Awful lot of speech coming from a supposedly "silenced" group of people, huh?
@Verloren
I sympathize with your position on free speech; there's a real distinction between free speech as a legal/constitutional principle, and as an interpersonal way of life. That said, what I saw of Bromwich on Wikipedia indicates he may be less of a right-wing agitator than the sort of liberal whose vocation is saying things other liberals don't always want to hear (like our esteemed blogger, perhaps?).
It seems to me the real question is whether Bromwich is naively missing our historical moment, or if he's brilliantly identifying the solution to it. His essay sounds to me a little old-fashioned; there's a sort of academic, chin-stroking, peaceable kingdom aspect to it. Has the urgency and conflictuality of our moment taken us, sadly, past that? *I don't know.*
Three points I would make:
1) The fact is, a lot of serious historical badness does start with public speech; for example, I'm in the process of reading (along with about fifty other things at once, with only slow progress on all) a dissertation that traces how Colombia's Violencia epoch was (partly, of course) born in a deterioration of political rhetoric.

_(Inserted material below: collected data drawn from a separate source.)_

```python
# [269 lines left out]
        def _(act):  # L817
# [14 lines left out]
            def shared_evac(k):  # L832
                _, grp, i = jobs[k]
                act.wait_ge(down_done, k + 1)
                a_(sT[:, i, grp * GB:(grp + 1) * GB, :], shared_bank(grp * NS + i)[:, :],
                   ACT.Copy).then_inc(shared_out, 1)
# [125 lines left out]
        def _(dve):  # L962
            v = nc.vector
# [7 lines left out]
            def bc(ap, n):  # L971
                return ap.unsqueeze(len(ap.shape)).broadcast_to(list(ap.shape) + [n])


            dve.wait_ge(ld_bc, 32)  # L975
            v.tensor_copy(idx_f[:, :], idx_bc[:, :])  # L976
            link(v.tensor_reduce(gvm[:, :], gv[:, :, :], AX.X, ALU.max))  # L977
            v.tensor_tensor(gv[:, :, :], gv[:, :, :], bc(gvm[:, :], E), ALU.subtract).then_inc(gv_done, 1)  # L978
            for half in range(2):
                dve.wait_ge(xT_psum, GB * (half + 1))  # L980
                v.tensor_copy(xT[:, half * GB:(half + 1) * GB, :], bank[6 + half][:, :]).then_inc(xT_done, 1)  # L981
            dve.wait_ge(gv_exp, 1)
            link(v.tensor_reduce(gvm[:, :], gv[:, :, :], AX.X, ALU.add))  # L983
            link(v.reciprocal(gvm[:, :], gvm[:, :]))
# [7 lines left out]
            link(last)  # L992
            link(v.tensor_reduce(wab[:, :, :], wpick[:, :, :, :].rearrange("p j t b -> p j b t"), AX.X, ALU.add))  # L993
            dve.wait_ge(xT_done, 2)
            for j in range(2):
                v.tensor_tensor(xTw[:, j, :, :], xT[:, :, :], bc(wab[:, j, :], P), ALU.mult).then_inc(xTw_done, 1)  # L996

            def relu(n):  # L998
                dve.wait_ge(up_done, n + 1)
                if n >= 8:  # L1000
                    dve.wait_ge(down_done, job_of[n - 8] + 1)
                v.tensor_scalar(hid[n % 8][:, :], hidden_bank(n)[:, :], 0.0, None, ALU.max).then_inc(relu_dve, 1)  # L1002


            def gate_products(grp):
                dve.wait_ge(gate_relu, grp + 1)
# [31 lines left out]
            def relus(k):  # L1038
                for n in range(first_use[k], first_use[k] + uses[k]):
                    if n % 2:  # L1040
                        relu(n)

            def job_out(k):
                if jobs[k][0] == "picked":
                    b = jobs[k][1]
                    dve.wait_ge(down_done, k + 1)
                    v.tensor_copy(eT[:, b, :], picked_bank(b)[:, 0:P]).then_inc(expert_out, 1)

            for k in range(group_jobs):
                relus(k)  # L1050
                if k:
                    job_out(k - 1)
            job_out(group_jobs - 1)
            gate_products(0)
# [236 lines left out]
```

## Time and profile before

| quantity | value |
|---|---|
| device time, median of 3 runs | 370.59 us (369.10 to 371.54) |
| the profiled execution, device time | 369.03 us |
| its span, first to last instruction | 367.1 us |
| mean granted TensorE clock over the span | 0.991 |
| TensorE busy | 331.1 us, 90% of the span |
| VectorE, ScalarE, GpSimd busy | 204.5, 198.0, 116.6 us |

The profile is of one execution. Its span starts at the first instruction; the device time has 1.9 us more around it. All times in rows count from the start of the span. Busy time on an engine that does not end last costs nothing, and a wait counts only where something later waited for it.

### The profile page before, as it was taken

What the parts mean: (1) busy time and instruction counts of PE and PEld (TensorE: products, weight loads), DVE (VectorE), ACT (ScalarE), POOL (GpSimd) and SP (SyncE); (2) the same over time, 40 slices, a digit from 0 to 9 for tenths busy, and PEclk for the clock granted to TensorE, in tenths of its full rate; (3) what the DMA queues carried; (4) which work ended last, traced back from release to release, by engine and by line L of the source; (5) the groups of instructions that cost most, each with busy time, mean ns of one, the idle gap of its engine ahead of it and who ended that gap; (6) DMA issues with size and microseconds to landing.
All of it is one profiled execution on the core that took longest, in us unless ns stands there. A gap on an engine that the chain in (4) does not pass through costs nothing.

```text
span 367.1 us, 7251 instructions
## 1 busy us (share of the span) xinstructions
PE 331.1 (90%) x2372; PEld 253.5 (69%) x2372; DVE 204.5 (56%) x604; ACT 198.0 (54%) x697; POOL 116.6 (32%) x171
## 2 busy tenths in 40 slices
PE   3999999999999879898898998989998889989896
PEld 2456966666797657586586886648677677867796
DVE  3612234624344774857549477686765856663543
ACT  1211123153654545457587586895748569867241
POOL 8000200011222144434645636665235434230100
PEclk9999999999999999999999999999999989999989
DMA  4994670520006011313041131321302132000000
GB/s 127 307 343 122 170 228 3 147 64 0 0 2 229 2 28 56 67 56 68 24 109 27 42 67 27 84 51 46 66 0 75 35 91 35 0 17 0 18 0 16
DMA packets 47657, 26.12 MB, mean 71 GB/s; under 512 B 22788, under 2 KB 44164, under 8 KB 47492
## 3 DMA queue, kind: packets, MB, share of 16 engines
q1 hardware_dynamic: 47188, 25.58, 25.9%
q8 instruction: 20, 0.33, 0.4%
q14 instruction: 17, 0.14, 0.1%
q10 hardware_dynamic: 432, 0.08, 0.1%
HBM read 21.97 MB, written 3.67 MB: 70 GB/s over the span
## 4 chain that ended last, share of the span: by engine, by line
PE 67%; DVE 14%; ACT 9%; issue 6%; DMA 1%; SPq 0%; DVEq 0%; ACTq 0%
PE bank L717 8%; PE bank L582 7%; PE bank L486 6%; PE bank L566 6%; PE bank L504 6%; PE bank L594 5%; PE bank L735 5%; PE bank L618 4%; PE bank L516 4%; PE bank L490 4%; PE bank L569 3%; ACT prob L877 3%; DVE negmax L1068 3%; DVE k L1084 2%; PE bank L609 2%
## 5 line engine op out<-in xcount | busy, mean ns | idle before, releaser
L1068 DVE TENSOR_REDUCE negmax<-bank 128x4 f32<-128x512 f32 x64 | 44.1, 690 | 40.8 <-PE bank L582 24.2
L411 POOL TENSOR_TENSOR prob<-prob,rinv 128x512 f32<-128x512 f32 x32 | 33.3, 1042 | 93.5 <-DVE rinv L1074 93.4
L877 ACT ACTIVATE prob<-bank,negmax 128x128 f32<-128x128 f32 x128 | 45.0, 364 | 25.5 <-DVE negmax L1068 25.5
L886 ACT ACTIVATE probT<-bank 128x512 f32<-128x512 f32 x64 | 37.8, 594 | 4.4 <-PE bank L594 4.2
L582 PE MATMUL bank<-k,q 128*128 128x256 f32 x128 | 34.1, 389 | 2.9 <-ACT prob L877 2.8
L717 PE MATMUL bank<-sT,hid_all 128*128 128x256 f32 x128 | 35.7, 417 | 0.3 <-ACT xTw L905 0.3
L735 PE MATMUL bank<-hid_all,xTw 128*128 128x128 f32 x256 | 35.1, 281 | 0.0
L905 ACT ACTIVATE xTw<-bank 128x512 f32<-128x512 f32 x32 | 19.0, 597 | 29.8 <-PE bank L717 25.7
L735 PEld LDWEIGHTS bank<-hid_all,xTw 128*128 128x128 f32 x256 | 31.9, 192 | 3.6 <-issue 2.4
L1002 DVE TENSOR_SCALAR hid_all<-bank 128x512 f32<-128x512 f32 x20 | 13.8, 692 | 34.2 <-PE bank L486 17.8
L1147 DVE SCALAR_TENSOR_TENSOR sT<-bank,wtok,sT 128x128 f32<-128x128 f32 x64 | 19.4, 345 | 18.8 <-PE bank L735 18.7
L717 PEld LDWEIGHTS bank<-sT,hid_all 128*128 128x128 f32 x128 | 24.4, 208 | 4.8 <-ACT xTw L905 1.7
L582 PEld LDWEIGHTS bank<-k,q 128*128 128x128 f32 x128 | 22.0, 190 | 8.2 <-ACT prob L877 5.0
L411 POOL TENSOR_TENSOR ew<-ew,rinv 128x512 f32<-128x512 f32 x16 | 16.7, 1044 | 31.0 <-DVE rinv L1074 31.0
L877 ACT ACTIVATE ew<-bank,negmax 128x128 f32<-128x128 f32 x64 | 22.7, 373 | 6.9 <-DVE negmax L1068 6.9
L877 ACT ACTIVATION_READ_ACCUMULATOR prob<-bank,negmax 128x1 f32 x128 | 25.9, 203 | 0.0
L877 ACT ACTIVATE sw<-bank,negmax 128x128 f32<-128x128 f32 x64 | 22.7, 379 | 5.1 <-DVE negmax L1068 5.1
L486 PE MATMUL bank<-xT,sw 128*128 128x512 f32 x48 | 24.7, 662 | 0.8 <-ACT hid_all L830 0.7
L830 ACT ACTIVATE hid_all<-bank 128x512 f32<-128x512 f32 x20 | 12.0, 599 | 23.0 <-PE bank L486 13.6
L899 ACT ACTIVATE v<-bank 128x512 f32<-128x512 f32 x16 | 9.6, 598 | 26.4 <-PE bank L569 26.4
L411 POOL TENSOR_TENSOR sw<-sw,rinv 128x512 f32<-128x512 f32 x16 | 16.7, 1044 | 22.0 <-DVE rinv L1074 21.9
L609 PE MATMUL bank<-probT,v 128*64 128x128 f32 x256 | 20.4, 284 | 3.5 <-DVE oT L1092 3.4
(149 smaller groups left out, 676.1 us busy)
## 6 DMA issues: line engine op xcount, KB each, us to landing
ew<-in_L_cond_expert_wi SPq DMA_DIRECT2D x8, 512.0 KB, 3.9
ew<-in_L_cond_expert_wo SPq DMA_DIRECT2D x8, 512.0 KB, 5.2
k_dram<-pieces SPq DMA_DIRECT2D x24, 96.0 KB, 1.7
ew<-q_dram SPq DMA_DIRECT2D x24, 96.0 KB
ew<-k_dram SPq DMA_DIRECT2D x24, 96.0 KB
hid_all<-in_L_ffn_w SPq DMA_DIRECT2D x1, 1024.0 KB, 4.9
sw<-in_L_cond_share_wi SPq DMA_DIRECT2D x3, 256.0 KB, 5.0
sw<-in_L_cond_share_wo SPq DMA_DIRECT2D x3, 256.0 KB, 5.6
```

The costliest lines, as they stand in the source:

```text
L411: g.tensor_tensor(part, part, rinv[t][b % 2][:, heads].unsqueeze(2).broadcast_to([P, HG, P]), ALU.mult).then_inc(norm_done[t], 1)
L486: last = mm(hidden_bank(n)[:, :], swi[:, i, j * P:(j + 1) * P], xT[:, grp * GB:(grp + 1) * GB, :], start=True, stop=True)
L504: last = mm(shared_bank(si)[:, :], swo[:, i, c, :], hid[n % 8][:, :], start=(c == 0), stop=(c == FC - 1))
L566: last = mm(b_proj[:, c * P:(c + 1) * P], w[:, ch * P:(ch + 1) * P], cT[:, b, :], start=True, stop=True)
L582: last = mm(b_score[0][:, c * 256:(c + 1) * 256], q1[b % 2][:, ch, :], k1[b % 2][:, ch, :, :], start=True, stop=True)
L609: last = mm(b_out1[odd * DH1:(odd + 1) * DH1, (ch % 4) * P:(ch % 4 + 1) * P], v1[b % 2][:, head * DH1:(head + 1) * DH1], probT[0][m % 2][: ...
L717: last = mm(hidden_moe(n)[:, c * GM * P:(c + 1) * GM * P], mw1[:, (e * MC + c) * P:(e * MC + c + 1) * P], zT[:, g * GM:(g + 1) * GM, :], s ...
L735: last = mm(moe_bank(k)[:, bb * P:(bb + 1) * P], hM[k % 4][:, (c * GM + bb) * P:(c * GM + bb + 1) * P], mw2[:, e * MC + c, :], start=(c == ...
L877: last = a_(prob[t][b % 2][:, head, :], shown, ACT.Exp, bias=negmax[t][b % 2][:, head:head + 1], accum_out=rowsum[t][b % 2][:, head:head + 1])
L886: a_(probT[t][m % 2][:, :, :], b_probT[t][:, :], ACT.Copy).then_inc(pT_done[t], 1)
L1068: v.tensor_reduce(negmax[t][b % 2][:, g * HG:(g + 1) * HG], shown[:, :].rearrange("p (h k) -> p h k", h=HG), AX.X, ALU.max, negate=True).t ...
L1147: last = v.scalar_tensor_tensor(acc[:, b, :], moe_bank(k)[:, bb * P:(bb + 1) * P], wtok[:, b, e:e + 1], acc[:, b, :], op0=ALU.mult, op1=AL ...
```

The question is, is today's divisive speech leading to some larger badness in this country, or is that an illusion? I truly don't know, but I do know that that's not a question that I think can be answered with a Kevin Drum-style "shape up, folks" screed. Unhelpful to pretend it's not a hard question.
2) Bromwich does miss, I think, that a good deal of public speech is now consciously meant to be divisive. In the sixties leftists called this "heightening the contradictions." I think it would be naive to assume that, at this point, right wing groups invite Charles Murray or Milo Yiannopoilos to campus because they "just want to hear what they have to say." Creating divisive media sensation is the point. And I don't think it's enough to say liberals have asked for it by restricting speech--particularly if our historical situation really is getting to a Bad Place.
3) I think there is some truth to the idea that, let's call them, progressive attitudes toward speech (including complaints of "hurt," etc.) have reduced the amount of what Rorty called "socially-accepted sadism" that was the casual norm in this country 70 or so years ago. I admit that it can go too far, that I have trouble using "they" and other unaccustomed formulations that I didn't grow up with, and that when I was teaching I feared being called to account for a stupid unmeant blunder that would reflect my age (and yes, probably some only semi-repressed biases, too). But I also don't want to go back to where we were in, say, 1960. I understand that resentment of those restrictions are *part* of what feeds Trumpism (how much, I think, is open to debate--and in any case, the role it plays in sparking Trumpist backlash doesn't make me regret our new social forebearance).